Secret Insurgent Tactics: Daesh May Go Underground to Survive Mosul Offensive

© Sputnik / Hikmet DurgunMosul Situation. Yazidis as a part of the Iraqi army
Mosul Situation. Yazidis as a part of the Iraqi army - Sputnik International
If Daesh is defeated in the Iraqi city of Mosul, the terrorist group will likely go underground, enabling its old insurgent techniques, RAND think tank analysts warn, highlighting the importance of analyzing Daesh and al-Qaeda in Iraq's previous schemes to ultimately defeat the terrorists.

If the US-led coalition succeeds in liberating the Iraqi city of Mosul from Daesh, it needs to prepare for the terrorist group to go underground, US political scientists Patrick Ryan and Patrick B. Johnston of the influential RAND Corporation think tank note in their article for War on the Rocks.

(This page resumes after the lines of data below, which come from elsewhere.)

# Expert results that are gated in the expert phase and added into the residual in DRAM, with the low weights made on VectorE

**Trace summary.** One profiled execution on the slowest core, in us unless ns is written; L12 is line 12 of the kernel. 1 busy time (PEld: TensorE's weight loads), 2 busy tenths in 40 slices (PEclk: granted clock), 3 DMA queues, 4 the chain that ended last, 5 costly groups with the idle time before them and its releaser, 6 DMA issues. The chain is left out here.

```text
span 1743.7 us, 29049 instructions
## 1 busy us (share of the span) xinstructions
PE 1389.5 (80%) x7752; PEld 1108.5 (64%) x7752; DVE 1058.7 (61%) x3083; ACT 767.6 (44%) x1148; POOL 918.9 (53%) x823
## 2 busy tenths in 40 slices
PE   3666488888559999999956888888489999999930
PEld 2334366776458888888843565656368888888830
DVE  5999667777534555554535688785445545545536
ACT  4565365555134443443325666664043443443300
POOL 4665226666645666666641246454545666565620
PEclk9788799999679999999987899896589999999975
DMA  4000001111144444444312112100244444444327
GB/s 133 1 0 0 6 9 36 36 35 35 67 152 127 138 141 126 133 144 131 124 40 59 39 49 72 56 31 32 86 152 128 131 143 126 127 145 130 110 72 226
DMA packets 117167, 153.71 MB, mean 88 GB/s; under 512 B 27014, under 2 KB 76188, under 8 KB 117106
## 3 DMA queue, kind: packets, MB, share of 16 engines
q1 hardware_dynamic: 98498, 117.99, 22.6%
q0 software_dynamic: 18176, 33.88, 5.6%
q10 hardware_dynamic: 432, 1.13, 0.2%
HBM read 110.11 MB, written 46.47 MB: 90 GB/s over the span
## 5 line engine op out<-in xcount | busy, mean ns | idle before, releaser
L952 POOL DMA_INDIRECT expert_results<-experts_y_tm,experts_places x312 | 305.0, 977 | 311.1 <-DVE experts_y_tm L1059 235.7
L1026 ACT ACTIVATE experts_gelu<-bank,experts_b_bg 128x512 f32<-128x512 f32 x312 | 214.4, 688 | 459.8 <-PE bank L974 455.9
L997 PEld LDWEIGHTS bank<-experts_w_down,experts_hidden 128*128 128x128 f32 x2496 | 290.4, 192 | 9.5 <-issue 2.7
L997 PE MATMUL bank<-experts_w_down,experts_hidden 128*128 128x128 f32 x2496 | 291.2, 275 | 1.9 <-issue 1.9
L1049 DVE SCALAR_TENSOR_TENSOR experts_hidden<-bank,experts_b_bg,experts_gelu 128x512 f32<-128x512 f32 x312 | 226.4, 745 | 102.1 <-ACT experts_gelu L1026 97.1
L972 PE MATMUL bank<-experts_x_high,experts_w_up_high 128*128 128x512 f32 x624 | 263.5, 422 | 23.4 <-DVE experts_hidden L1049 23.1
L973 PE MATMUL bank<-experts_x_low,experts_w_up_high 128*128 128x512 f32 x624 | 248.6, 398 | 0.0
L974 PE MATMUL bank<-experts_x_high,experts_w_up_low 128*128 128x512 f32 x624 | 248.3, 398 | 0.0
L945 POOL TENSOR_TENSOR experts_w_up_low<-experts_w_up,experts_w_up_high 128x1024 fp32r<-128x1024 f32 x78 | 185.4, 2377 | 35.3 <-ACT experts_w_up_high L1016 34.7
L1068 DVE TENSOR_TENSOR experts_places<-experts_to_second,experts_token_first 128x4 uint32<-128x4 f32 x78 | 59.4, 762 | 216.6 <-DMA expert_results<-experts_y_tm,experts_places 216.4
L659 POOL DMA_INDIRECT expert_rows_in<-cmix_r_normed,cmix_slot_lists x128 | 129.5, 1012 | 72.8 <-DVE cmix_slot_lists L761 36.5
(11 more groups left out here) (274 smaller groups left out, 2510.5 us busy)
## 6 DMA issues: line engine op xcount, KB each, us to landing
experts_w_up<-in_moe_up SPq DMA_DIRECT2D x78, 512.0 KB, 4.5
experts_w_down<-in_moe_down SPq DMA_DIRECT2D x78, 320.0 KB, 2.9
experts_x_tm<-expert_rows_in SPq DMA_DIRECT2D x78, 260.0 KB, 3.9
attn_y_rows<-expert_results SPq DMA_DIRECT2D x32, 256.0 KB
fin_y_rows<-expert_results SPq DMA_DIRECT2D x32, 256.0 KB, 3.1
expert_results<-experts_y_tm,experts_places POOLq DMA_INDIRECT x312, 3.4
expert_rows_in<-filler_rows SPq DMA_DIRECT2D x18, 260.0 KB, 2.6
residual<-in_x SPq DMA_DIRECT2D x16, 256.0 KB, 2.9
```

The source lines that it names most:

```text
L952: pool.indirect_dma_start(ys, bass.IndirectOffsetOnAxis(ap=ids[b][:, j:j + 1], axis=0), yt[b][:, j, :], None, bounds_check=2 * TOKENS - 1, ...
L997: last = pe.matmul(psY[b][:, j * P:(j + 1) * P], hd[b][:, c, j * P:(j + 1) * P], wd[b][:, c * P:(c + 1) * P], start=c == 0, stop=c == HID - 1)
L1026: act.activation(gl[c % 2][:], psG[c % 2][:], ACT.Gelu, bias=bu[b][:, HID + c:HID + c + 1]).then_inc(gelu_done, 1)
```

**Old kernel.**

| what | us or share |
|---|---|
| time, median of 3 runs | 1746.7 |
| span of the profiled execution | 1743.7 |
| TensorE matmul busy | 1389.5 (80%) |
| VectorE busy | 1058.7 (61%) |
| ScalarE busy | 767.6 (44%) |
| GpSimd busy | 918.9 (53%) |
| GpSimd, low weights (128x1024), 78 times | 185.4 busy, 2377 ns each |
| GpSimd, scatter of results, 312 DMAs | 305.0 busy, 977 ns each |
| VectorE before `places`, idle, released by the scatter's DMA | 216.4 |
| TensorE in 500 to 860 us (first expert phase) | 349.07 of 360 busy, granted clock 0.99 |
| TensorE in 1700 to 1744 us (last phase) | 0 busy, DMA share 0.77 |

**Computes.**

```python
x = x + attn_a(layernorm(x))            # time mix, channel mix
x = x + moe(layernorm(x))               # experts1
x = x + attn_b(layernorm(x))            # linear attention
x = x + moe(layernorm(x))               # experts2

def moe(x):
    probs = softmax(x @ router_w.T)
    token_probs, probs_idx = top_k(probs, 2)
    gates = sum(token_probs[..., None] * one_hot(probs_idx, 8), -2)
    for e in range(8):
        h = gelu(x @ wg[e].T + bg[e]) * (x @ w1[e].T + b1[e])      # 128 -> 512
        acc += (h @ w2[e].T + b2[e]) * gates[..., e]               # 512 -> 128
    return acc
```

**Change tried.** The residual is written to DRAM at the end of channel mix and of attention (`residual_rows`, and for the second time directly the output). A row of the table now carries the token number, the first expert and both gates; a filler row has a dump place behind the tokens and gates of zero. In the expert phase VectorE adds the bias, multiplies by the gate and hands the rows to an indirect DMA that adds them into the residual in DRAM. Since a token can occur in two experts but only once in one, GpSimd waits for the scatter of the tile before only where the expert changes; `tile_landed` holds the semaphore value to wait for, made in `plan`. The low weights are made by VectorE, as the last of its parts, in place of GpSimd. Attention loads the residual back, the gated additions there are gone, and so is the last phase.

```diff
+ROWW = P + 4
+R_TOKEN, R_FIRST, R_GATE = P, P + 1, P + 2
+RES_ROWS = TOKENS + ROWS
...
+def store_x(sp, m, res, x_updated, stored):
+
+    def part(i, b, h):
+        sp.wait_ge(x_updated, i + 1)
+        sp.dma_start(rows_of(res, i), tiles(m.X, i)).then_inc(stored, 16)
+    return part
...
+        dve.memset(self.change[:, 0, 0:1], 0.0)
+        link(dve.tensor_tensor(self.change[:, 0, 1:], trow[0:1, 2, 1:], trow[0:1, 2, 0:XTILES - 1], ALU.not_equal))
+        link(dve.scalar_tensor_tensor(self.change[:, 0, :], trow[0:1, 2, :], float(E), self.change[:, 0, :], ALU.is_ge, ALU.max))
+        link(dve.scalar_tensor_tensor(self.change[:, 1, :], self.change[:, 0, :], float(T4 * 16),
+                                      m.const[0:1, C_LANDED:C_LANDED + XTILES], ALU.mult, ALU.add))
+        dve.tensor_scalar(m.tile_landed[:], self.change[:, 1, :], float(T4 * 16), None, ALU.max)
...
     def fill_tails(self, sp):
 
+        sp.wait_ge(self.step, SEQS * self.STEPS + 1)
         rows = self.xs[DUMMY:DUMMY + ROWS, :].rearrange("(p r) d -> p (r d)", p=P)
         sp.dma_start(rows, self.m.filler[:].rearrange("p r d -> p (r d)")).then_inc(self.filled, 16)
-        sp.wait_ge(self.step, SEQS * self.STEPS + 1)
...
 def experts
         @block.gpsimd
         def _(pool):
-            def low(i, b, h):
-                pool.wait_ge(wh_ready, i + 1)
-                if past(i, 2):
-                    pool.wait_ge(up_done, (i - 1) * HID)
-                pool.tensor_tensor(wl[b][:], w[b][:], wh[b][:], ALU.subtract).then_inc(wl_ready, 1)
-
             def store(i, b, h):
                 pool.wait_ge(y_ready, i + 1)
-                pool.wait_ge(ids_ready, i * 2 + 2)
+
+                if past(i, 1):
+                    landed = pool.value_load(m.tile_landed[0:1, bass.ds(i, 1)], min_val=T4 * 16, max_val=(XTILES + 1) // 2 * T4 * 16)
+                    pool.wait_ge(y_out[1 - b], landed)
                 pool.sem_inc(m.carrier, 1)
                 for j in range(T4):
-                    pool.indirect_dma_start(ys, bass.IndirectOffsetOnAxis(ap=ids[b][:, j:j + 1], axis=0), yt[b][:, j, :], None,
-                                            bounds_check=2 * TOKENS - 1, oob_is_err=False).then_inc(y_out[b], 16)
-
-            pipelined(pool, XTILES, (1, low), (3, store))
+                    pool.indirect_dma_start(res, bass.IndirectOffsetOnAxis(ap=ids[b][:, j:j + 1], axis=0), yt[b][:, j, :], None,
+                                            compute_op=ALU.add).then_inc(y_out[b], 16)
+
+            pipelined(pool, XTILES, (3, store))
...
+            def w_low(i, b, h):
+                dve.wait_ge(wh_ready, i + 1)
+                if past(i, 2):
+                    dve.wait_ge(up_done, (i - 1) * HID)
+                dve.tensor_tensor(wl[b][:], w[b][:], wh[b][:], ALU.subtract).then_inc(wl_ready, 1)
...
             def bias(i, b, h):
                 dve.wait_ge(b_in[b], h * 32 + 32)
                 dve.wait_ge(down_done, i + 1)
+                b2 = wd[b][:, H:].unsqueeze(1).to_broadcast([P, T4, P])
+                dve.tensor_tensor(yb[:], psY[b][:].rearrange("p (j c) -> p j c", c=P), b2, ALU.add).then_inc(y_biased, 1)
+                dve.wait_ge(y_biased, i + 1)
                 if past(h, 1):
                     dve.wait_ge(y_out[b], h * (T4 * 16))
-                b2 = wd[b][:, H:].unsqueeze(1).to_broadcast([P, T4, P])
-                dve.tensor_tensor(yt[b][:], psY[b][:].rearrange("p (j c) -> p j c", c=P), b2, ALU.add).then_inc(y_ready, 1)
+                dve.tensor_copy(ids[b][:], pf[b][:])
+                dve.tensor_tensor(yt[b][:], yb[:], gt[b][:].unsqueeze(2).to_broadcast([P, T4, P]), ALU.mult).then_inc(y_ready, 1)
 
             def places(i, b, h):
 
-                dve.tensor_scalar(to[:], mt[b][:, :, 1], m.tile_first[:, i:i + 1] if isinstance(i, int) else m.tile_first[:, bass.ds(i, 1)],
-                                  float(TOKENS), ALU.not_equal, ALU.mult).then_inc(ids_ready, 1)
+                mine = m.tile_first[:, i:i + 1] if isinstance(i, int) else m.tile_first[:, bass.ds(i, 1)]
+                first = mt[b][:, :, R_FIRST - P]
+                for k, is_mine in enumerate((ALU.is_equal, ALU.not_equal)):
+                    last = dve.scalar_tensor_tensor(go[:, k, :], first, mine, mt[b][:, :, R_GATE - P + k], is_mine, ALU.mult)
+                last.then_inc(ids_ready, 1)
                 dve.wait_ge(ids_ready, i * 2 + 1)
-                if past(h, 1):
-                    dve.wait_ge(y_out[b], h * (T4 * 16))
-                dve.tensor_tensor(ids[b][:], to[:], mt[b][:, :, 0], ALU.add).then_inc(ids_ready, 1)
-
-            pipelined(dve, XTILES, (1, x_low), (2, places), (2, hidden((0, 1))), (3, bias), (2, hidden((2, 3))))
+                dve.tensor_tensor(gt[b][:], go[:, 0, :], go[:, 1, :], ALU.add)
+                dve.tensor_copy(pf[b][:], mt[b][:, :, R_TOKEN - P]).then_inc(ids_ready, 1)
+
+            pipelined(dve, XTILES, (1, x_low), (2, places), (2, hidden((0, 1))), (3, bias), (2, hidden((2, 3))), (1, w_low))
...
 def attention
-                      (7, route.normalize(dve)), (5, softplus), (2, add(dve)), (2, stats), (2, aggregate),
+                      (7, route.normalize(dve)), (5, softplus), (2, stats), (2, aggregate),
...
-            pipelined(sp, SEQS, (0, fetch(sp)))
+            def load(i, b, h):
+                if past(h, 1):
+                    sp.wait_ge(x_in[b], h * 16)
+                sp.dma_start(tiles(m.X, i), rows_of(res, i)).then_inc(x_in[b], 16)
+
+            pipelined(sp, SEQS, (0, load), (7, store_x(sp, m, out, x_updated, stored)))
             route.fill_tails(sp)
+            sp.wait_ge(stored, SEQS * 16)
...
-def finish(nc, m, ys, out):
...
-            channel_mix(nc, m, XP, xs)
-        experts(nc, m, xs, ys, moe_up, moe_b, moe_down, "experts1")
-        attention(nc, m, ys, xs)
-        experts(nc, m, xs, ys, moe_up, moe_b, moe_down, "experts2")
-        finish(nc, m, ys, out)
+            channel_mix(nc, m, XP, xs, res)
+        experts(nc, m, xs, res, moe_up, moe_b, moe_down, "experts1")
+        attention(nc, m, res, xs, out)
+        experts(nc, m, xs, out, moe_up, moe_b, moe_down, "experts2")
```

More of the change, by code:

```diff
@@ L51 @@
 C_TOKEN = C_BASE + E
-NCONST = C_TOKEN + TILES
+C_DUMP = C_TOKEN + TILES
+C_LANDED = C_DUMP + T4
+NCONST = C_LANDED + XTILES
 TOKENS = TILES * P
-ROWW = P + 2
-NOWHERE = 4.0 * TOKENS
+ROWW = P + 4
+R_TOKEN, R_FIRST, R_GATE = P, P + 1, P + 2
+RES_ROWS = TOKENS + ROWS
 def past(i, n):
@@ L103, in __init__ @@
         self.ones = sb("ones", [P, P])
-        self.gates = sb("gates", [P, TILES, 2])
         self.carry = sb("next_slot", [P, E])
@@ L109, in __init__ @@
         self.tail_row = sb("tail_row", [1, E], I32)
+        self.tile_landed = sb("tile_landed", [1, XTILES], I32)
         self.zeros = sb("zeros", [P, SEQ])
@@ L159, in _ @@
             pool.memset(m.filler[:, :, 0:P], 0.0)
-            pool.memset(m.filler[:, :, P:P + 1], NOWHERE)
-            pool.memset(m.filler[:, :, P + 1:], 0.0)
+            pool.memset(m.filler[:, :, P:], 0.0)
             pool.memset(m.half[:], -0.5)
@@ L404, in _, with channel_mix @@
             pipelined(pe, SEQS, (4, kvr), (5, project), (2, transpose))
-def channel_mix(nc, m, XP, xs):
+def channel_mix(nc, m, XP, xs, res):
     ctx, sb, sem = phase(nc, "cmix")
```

"As Iraqi forces, backed closely by US advisors, prepare for the imminent clearance of the strategic city, they should heed the lessons learned from previous efforts to wrest control of Mosul from the Islamic State [Daesh]. When facing a major clearance operation, the group has often managed to go 'underground' rather than fight a conventional military force head on," Ryan and Johnston underscored.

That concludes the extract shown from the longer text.